When Llywelyn ap Gruffudd (Llywelyn the Last) rose to power in the Kingdom of Gwynedd, he brought all three of Ednyfed's sons into his service. By 1258, Llywelyn had styled himself the Prince of Wales, the same year that Goronwy had been established as his seneschal. Goronwy continued in this role for the following ten years, during which time he was involved in a variety of negotiations with the Marcher Lords, with Richard, the Bishop of Bangor, and with several other Welsh princes. Goronwy led Llywelyn's troops as far south as Gwent to combat the Marcher Lords in February 1263. He died on 17 October 1268, and was remembered by Welsh chroniclers for his wisdom and integrity as well as his ability in arms.

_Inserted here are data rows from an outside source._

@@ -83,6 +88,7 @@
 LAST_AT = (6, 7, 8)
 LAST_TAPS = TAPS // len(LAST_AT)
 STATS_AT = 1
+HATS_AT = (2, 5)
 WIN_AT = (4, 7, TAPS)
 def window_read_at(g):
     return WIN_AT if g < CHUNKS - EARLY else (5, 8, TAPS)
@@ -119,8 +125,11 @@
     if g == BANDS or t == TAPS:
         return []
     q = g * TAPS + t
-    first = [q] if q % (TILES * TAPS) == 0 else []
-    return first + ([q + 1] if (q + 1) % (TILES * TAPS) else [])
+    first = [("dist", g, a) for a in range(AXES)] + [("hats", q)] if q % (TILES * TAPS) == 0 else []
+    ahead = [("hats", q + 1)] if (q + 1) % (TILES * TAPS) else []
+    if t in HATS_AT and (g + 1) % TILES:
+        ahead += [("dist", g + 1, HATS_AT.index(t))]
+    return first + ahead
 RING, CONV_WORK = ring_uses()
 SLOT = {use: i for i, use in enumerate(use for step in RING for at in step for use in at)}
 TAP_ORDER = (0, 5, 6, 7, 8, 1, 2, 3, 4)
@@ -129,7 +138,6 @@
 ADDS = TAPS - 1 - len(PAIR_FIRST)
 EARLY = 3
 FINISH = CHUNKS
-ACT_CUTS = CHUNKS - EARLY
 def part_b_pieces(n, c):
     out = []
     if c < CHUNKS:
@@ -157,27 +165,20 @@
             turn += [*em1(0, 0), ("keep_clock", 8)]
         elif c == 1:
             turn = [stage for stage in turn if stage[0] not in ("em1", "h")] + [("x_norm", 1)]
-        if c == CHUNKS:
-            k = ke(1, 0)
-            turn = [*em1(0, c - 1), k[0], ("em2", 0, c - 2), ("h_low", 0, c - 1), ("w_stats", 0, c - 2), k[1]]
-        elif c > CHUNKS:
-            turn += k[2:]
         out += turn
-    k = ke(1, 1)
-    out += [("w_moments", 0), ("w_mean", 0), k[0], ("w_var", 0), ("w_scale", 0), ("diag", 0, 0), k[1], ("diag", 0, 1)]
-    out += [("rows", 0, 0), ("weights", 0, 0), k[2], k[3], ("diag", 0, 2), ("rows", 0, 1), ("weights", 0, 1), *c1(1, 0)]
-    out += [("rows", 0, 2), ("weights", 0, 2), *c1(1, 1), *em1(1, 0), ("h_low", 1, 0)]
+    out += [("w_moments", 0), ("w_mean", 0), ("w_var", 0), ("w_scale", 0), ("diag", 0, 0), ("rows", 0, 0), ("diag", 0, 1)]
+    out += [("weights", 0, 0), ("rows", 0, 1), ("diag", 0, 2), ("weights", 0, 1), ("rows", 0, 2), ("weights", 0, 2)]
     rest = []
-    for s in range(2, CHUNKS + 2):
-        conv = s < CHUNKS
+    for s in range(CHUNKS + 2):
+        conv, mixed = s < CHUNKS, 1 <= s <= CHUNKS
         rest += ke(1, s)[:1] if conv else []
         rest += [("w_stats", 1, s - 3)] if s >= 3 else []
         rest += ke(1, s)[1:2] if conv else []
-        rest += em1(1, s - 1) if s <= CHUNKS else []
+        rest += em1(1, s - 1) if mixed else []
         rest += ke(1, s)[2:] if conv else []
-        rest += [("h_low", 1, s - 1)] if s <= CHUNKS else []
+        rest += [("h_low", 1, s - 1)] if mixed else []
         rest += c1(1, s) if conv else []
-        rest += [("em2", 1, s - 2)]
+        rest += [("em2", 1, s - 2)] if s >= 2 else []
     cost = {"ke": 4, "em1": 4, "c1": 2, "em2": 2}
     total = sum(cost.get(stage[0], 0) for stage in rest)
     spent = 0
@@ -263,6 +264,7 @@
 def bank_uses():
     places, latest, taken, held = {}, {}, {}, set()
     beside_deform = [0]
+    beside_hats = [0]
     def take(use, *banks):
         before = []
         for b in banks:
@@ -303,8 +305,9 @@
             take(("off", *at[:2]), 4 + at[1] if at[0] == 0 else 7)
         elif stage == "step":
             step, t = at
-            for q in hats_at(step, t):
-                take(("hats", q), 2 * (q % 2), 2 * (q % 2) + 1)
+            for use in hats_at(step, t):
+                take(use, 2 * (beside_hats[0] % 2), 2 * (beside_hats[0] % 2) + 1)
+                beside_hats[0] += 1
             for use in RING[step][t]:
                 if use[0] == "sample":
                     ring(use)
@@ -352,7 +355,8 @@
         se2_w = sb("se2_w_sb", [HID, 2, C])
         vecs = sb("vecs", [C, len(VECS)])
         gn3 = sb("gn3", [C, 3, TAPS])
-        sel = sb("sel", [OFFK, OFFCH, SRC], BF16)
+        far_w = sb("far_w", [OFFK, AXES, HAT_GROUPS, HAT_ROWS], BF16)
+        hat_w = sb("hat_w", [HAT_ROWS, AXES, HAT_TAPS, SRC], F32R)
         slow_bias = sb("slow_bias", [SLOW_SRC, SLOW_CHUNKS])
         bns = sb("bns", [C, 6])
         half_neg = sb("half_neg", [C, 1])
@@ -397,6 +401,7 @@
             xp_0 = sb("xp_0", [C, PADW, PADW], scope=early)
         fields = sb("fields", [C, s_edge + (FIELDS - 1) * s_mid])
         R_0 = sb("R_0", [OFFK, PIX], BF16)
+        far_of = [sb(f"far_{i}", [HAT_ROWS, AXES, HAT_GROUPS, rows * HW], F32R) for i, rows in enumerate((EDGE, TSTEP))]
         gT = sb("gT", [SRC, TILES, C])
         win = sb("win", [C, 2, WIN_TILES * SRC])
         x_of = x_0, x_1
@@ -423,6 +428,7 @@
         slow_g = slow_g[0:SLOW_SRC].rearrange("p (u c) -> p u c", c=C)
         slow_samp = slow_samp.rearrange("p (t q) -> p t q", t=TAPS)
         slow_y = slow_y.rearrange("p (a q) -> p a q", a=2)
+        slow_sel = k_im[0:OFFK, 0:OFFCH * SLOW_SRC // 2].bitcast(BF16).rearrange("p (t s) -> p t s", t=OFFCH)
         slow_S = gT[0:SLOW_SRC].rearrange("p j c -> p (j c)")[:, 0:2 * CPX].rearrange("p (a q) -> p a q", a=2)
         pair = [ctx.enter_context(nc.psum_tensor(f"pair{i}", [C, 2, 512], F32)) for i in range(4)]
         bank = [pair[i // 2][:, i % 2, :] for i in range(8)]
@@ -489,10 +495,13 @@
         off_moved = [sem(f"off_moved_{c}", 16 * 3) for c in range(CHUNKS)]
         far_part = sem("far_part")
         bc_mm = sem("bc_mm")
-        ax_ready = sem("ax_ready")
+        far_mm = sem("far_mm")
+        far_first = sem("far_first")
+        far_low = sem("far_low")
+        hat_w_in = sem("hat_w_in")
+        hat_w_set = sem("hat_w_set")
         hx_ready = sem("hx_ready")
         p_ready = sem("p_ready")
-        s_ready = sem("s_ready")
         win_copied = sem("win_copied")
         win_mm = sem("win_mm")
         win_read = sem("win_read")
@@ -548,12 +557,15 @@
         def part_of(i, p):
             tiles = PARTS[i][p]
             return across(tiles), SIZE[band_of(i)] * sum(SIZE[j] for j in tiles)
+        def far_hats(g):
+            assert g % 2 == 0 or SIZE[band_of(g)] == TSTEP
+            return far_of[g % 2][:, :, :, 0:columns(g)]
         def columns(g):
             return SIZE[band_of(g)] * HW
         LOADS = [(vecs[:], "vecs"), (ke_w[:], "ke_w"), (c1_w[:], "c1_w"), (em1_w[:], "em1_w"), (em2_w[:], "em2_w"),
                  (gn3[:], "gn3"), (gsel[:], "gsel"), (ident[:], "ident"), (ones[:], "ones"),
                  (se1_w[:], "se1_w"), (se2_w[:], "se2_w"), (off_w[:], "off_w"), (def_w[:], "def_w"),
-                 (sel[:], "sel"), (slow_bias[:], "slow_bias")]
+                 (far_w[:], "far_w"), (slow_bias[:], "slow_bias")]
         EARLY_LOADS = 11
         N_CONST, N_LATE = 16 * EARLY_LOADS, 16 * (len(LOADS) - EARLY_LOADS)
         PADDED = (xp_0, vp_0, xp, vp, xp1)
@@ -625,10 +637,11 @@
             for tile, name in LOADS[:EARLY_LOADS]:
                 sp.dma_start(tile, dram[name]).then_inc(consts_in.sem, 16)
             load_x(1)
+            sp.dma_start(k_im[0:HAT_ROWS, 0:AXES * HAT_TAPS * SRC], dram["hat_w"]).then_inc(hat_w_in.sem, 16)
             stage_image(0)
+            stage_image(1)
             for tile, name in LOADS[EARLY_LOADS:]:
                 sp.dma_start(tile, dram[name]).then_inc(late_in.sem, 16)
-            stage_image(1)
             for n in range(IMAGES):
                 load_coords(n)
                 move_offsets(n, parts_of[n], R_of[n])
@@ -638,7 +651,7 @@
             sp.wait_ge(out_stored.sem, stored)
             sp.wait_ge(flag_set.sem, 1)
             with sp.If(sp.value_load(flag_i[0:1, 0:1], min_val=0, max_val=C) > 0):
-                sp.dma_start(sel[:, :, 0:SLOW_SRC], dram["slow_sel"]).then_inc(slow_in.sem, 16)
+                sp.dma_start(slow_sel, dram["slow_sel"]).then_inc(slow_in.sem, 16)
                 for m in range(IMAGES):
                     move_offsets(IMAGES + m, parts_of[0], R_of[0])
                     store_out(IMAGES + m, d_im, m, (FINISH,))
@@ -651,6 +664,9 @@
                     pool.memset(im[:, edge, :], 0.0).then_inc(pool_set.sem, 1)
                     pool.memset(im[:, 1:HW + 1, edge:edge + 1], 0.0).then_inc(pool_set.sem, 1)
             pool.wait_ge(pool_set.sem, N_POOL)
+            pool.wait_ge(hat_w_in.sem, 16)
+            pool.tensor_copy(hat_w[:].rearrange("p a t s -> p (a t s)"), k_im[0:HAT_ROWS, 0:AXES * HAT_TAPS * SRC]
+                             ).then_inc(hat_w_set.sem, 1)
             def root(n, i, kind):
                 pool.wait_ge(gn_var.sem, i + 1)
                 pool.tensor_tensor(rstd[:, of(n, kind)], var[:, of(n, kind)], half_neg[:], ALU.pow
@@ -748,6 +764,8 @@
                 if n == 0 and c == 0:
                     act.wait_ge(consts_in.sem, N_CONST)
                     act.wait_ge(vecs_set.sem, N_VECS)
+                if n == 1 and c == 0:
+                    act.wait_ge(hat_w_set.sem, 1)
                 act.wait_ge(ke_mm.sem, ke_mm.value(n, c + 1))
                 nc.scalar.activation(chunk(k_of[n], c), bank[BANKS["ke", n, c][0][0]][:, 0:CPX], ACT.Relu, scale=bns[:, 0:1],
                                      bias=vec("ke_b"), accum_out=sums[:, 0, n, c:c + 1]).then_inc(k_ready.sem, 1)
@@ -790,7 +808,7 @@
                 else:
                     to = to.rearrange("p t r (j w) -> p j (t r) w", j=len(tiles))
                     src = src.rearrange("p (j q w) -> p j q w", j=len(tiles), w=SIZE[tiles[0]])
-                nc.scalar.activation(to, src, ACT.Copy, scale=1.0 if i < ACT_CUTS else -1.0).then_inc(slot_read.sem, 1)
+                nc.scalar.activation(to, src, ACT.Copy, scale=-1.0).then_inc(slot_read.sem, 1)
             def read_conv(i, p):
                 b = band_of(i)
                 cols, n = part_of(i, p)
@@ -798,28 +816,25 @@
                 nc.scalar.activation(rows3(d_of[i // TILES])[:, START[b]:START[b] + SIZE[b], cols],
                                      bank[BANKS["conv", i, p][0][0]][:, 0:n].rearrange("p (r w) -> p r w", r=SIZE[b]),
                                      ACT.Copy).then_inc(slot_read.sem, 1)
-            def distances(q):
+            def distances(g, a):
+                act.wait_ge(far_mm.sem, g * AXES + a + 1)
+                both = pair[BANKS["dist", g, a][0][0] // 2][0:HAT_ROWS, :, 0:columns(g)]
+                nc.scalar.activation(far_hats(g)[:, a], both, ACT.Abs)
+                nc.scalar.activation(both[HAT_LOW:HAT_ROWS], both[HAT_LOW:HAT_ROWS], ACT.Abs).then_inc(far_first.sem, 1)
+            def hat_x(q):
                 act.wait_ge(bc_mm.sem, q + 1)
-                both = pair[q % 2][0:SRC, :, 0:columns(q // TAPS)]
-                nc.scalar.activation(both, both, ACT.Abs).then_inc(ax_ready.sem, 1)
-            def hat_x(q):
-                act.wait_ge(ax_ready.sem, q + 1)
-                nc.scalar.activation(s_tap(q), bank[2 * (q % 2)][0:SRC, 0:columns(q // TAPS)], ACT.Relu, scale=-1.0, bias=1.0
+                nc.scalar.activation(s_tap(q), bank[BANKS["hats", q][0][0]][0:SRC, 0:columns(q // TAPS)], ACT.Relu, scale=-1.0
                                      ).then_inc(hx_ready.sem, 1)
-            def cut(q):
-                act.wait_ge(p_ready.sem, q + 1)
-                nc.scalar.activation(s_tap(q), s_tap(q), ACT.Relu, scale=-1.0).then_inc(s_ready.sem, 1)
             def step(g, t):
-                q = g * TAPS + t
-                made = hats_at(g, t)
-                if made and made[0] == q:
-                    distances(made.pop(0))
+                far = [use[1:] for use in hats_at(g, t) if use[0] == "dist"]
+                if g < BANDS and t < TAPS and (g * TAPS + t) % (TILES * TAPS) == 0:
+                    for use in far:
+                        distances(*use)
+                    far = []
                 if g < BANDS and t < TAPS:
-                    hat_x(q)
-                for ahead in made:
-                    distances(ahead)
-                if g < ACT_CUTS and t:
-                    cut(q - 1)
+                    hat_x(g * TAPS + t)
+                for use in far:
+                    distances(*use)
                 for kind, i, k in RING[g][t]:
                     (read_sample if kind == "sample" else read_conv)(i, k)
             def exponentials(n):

It is possible that Goronwy's name appears in a list of witnesses to a contract of Llywelyn the Great as early as 1222. Thus it is likely that he had served as a court official together with his father before succeeding him as seneschal of Gwynedd on his death in 1246, or in the years between 1222 and 1258. A single source tells us that another son of Ednyfed, Gruffudd, was seneschal of Gwynedd from 1246 to 1256. Thus there is some doubt about the succession in that period.

It is known with certainty that he was a witness to documents relating to Gwynedd between 1258 and 1268, under Llywelyn ap Gruffudd. As seneschal, he led a powerful force together with Maredudd ap Rhys, Rhys Fychan, and Maredudd ab Owain of Deheubarth (blood relations to Goronwy) against the Normans of Gwent and the forces of the king of England there in March 1263. The last reference to him in official documents is as an arbitrator between Llywelyn ap Gruffudd and Gilbert de Clare after a raid by Llywelyn on Morgannwg; it is dated 27 September 1268.

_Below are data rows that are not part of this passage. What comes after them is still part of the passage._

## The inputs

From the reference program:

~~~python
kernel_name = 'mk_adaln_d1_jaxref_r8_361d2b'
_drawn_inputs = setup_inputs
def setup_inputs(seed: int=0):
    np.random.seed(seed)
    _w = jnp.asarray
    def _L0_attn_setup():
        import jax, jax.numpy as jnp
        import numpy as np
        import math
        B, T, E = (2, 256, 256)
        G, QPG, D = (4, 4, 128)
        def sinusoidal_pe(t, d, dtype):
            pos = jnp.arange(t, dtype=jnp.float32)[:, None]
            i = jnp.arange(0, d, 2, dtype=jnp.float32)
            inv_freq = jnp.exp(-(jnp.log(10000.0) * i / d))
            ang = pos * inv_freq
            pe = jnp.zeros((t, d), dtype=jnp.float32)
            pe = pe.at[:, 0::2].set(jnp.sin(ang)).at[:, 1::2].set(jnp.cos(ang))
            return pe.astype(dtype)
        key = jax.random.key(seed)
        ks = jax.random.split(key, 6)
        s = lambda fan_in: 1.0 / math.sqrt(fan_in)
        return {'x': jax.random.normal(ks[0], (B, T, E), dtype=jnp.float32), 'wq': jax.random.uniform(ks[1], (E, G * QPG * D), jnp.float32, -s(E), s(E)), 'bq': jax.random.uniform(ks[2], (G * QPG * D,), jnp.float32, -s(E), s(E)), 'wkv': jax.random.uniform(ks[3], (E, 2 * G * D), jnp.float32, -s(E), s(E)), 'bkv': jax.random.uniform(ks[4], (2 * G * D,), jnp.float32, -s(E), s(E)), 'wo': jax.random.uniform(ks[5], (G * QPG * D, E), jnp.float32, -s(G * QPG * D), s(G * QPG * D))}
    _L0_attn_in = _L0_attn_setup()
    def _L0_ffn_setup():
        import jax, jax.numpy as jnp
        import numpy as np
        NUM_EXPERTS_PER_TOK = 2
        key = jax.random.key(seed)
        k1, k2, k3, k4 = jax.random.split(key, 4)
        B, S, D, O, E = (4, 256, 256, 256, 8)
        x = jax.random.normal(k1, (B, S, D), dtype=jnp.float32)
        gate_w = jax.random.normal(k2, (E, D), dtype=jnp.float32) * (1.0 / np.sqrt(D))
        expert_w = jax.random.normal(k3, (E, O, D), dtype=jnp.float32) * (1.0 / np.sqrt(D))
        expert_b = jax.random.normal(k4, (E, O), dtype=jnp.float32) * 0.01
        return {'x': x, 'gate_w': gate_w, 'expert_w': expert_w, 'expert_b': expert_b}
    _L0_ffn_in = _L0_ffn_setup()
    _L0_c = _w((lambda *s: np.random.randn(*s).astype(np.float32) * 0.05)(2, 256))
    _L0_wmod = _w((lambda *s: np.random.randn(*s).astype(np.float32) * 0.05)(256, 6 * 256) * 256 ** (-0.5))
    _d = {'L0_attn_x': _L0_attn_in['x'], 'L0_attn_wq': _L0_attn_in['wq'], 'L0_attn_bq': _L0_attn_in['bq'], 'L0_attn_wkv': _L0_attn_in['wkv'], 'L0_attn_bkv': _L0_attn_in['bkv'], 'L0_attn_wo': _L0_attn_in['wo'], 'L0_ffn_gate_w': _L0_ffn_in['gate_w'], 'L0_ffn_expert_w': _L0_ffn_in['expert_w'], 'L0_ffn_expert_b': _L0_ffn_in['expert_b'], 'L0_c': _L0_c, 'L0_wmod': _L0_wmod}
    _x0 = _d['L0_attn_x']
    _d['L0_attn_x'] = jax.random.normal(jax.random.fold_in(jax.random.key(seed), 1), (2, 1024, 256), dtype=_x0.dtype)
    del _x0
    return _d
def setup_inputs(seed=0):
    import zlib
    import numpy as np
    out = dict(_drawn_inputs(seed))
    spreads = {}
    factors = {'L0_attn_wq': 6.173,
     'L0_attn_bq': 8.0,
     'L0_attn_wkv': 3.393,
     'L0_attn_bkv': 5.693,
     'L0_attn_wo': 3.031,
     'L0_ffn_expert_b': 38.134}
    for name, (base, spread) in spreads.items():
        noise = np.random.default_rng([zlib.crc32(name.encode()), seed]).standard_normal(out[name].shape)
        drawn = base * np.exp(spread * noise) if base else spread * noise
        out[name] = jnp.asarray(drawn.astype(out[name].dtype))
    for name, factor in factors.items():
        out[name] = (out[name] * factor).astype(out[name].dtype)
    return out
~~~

Goronwy had land from his father in Anglesey, Arllechwedd and Ceredigion.

Goronwy died on St Luke's Eve, 17 October 1268, according to the Brut y Tywysogion:

"The following year Goronw son of Ednyfed, seneschal to the prince, died on the eve of St Luke the Evangelist, a man excellent in arms, generous with gifts, wise in counsel, loyal in deeds, and pleasant in words."

The bard Y Prydydd Bychan composed an elegy to him. The text is very incomplete and adds very little to our knowledge of him. Another bard, Bleddyn Fardd, composed another elegy to him, which refers to the raid on Gwent and the losses which followed. His death so soon after the hostilities in Gwent suggests that he was wounded there, but there is no proof of this.

==Legacy==
Goronwy began a lineage which came to include kings and queens of England. The name of his son Tudur Hen became the family surname. A second Tudur ap Goronwy was knighted by King Edward III of England; His name was passed down two further generations to Owain ap Maredudd ap Tudur, who anglicised it to become Owen Tudor. Owen was the grandfather of Henry Tudor, who became King Henry VII of England and founded the royal House of Tudor.